The other vitamins and minerals that are required during pregnancy can be met by a well-balanced diet that contains the appropriate increase in nutrient-dense calories combined with a pre-natal vitamin mineral complex. Eat a healthy diet, even if you take a prenatal vitamin. You may forget to take your vitamin for a day. If you forget, do not take double the amount the next day.

Folic acid: The amount of folic acid you need before you get pregnant is at least 400 micrograms each day. Folic acid helps to form your baby's brain and spinal cord in early pregnancy. During pregnancy, your daily need for folic acid increases to about 600 mcg. Include folic acid in your diet each day by eating citrus fruits and juices, green leafy vegetables, liver, and dried beans. Folic acid is also added to foods such as breakfast cereals, bread products, flour and pasta.

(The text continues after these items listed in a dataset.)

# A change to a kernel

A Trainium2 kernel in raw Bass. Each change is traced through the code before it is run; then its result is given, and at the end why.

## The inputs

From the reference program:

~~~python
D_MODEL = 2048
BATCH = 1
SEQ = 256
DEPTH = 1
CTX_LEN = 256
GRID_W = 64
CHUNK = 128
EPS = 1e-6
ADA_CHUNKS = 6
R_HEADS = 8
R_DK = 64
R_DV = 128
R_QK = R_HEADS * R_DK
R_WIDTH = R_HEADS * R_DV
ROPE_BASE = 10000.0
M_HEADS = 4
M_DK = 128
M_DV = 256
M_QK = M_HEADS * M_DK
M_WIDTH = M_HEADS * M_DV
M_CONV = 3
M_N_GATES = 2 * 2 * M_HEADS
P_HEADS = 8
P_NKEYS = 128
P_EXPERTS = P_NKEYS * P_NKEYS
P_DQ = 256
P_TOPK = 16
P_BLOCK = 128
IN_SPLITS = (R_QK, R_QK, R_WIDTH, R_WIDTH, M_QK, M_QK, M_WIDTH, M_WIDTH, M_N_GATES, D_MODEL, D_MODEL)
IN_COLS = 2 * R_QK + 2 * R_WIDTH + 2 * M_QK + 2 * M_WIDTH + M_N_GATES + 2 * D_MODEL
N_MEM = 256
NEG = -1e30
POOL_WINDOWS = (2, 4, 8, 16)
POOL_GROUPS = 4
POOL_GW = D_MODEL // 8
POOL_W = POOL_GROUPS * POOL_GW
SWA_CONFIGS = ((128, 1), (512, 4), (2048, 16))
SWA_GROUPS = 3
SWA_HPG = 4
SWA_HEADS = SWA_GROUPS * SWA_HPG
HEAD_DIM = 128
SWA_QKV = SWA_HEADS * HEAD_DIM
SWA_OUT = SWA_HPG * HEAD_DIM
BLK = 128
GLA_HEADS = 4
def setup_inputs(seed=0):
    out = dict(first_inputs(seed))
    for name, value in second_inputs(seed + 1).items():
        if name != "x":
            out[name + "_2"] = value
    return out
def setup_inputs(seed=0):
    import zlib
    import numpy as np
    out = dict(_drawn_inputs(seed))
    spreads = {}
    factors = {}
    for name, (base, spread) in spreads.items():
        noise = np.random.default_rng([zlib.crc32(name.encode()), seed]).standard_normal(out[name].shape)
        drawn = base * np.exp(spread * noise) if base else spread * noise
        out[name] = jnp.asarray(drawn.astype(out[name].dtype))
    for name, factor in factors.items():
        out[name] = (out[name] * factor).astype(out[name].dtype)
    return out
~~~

Iron: This mineral is important because it helps the baby's blood and your blood carry oxygen. Good sources of iron are meat, liver, poultry, oysters, and fish. Other sources are beans, vegetables (spinach, peas, broccoli), and fortified cereals and breads. Your body will absorb iron better from non-meat sources if you have a source of vitamin C at the same time. Drink tea and coffee separately from iron-fortified foods and iron supplements. You need about 30 mg of iron during pregnancy.